On the other side of the royal rumble, the Sussexes once employed Samantha Cohen as their Private Secretary after she had served the late Queen as assistant private secretary. In February of this year, Boris Johnson chose her as his ‘gatekeeper’; shortly before his resignation in July, she ascended to the role of acting chief of staff, following the promotion of Steve Barclay to the health brief. Cohen wasn’t a Westminster insider at the time of her Downing Street appointment, but she didn’t need to be. The press management and occasional skulduggery required in Whitehall are skills she could well have honed during almost two decades serving the royal family.
For all their faults, Harry and Meghan are right to say that leaking is an oft-used practice between royal households, even if they aren’t explicitly naming the household. In a now-deleted tweet from 7th December, Times foreign correspondent Catherine Philp stated, ‘It is no secret that certain courtiers briefed against Meghan and Harry and it is no secret who they were representing. Everyone in the press knew.’ In a later tweet, also deleted, she added, ‘I only saw it second hand, but it was pretty blatant, not hard to figure out’.
Just as politicians spread gossip and stir trouble through mouthpieces accredited as ‘sources’ and ‘allies’, the Windsors have long conducted a proxy war in the national press by way of ‘unnamed courtiers’. According to the historian Robert Lacey, ‘In a sense the real rulers of Britain’s palaces are not the royal family but their staff, the courtiers.’ Princess Diana frequently referred to ‘men in grey’ within the royal household, a term immediately calling to mind the ‘men in grey suits’, the obscure bureaucrats who really hold power in Westminster.

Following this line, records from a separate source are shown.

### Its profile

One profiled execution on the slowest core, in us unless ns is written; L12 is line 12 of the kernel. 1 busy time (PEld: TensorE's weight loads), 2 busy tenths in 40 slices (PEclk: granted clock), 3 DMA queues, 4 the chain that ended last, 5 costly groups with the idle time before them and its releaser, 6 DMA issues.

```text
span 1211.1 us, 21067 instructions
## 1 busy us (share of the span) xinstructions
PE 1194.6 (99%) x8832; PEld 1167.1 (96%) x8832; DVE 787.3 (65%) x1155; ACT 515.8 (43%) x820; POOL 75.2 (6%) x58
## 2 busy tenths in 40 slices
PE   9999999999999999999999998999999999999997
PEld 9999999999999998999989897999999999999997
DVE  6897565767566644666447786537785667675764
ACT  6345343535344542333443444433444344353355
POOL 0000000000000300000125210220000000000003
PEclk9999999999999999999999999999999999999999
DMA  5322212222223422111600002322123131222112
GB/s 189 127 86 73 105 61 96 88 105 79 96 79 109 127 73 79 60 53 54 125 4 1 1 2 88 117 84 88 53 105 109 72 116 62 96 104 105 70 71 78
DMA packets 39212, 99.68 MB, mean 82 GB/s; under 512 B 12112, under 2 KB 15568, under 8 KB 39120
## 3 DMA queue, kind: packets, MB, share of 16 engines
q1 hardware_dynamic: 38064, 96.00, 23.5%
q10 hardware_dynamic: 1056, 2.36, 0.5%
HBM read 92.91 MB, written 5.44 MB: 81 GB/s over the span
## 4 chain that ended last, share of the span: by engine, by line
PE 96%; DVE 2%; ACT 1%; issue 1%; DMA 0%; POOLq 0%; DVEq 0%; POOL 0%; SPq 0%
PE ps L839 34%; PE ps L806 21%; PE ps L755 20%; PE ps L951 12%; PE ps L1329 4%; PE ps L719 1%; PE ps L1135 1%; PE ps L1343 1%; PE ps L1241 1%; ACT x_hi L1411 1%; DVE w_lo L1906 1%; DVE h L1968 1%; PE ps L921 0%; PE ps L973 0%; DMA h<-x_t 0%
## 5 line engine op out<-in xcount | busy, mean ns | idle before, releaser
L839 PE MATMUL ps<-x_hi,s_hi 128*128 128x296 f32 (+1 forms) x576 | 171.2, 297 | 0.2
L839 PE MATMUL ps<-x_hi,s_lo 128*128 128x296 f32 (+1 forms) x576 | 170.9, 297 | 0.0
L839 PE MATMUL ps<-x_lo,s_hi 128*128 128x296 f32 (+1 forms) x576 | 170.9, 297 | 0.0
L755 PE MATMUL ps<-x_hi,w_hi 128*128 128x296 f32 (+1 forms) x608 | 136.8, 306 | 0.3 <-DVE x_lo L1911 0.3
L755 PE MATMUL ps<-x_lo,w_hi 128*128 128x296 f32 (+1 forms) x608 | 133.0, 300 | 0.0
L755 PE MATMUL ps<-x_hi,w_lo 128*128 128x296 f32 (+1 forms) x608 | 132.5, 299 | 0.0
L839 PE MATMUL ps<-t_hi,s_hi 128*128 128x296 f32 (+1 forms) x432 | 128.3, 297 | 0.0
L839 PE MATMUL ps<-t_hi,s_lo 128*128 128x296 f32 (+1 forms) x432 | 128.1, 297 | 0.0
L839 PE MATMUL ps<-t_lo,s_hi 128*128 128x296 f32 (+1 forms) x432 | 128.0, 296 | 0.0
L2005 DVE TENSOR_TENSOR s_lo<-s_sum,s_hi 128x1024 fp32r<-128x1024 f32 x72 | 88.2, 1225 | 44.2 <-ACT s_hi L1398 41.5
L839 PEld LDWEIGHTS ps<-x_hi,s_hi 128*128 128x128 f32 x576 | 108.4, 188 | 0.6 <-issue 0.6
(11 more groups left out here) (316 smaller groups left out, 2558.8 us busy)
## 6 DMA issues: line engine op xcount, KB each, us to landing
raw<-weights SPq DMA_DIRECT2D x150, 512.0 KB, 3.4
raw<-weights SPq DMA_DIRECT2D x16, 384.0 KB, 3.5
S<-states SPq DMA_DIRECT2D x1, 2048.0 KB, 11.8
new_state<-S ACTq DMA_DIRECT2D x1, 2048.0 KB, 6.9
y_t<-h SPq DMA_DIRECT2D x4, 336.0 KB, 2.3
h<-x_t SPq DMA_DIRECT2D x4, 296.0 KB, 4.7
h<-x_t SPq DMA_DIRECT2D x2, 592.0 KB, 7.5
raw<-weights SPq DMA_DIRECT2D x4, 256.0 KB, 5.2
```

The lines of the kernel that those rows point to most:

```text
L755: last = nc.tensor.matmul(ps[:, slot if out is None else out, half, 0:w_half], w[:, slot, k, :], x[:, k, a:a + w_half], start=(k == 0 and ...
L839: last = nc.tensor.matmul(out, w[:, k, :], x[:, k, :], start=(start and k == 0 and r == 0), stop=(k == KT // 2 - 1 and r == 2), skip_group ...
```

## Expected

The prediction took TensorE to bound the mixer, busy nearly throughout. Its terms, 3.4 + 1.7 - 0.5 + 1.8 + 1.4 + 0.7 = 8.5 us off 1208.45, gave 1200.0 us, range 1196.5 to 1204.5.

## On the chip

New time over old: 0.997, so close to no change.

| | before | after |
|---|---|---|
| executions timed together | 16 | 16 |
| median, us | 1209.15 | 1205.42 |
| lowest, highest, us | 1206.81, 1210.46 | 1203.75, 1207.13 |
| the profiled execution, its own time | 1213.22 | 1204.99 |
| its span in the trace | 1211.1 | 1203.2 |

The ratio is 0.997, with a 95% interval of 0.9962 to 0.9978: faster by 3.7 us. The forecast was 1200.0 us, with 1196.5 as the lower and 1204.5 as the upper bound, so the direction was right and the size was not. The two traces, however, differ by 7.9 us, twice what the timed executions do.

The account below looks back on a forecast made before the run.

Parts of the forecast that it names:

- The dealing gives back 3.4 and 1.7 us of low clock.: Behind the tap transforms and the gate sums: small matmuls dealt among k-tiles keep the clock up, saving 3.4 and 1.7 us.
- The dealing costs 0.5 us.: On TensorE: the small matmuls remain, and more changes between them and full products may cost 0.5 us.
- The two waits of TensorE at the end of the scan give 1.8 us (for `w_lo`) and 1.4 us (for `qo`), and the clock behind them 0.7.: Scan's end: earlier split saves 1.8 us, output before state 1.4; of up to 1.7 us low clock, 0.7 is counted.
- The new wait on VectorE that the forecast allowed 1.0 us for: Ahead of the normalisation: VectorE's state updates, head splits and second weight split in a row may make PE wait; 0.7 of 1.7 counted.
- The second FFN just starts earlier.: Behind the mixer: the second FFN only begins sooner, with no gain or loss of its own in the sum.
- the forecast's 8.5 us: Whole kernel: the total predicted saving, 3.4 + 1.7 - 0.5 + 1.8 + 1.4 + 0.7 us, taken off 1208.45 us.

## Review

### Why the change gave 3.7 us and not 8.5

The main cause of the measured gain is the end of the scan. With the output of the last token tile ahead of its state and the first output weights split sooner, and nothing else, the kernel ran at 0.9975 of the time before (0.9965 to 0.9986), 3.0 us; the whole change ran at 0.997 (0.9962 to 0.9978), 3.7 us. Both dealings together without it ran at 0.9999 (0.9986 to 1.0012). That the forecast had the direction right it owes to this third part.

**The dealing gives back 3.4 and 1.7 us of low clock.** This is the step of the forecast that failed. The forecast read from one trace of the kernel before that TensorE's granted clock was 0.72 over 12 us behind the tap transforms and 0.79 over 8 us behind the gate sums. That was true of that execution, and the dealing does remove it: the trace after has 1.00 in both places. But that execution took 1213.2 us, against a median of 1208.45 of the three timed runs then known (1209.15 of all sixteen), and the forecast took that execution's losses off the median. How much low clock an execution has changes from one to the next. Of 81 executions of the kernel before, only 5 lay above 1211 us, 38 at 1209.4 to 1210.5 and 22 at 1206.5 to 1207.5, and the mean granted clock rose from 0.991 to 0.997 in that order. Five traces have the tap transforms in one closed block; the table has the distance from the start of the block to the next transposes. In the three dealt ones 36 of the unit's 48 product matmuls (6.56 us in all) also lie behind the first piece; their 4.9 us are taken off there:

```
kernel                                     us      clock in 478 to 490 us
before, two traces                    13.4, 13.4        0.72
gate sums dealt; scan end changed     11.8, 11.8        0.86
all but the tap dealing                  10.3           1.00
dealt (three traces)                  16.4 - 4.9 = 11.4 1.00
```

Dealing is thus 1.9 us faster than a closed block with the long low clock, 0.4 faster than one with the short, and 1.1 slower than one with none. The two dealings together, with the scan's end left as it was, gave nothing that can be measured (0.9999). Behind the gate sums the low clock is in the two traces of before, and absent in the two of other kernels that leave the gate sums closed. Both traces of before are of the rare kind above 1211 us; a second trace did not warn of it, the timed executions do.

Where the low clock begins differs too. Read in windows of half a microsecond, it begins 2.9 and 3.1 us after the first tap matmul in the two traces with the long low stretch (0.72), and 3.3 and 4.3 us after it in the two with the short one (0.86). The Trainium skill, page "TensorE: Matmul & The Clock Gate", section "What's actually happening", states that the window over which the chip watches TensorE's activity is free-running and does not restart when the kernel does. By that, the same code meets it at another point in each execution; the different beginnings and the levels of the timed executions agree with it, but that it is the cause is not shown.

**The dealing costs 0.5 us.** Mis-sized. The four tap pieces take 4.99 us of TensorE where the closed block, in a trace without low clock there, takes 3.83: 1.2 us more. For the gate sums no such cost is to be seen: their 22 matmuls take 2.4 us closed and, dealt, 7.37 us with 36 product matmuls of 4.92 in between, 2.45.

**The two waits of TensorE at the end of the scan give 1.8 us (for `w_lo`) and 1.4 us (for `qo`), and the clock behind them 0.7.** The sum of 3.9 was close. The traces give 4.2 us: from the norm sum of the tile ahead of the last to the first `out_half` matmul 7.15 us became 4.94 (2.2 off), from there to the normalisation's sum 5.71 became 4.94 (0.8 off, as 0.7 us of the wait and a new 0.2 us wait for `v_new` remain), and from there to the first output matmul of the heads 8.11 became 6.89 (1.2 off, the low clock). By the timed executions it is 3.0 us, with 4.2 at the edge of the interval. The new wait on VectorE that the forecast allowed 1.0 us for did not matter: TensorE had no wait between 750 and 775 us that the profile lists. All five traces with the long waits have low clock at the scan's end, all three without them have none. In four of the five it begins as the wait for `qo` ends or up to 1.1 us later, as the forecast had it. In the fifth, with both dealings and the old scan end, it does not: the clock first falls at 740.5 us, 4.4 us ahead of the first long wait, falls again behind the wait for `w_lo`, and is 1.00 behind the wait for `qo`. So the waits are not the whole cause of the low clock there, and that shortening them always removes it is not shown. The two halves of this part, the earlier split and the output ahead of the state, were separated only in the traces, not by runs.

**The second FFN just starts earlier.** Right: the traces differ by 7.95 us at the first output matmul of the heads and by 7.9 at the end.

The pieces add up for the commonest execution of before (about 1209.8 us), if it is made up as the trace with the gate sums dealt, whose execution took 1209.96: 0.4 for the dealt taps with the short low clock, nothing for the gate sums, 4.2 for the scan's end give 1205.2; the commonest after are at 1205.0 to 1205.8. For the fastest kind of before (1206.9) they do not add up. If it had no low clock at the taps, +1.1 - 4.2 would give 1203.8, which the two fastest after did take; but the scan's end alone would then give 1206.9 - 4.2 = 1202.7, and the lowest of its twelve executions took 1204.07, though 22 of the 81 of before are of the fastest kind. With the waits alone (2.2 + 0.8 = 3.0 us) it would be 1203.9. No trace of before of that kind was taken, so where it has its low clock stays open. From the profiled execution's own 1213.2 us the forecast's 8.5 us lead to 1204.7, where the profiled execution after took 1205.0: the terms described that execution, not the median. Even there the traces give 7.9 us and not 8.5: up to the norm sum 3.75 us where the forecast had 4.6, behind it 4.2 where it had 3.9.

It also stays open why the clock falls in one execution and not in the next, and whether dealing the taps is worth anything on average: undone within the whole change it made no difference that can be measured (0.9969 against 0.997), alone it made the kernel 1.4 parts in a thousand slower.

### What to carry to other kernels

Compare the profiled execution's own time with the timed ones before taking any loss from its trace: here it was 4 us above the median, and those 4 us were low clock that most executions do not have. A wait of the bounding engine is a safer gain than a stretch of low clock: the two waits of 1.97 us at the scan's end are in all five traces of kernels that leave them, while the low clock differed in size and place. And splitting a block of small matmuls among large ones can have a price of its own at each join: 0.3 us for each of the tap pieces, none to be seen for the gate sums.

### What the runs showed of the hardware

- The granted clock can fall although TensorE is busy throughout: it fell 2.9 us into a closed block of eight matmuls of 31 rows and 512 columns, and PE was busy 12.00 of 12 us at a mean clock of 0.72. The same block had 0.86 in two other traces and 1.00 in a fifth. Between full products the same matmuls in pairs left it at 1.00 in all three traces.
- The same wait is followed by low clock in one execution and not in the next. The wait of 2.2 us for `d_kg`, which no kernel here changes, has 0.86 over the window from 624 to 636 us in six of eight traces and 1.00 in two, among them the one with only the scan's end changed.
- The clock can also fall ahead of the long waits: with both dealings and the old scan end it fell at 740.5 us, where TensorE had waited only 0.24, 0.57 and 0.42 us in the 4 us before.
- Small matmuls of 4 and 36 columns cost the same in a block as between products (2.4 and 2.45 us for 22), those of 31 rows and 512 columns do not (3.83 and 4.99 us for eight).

Windsor’s men in grey are not entirely confined to the shadows — Times royal correspondent Valentine Low has just written a whole book about them — but their influence is too often undersold when we consider the psychodrama currently threatening the family’s stability. The Duke and Duchess of Sussex may have defected to join the ranks of California’s incurious rich, but they can still recognise, and occasionally use, the strategy that sustains power players in both royal and British political circles. To stay on top in ‘The Firm’, you have to be willing not just to vanquish your rivals but also to cast aside one-time allies when your position is weakened — as with the palace’s ruthless treatment recently of Lady Susan Hussey.
The press isn’t completely united against the first couple of Montecito. The Mirror’s Polly Hudson reminds us that ‘many behind the scenes in royal circles have been secretly briefing against them – at least Harry and Meghan are saying what they think in public, right to everyone’s faces’. Regardless of all the times that the Duchess has taken a liberal approach to the truth, the suggestion that dark arts are being used by royal aides is far from a conspiracy.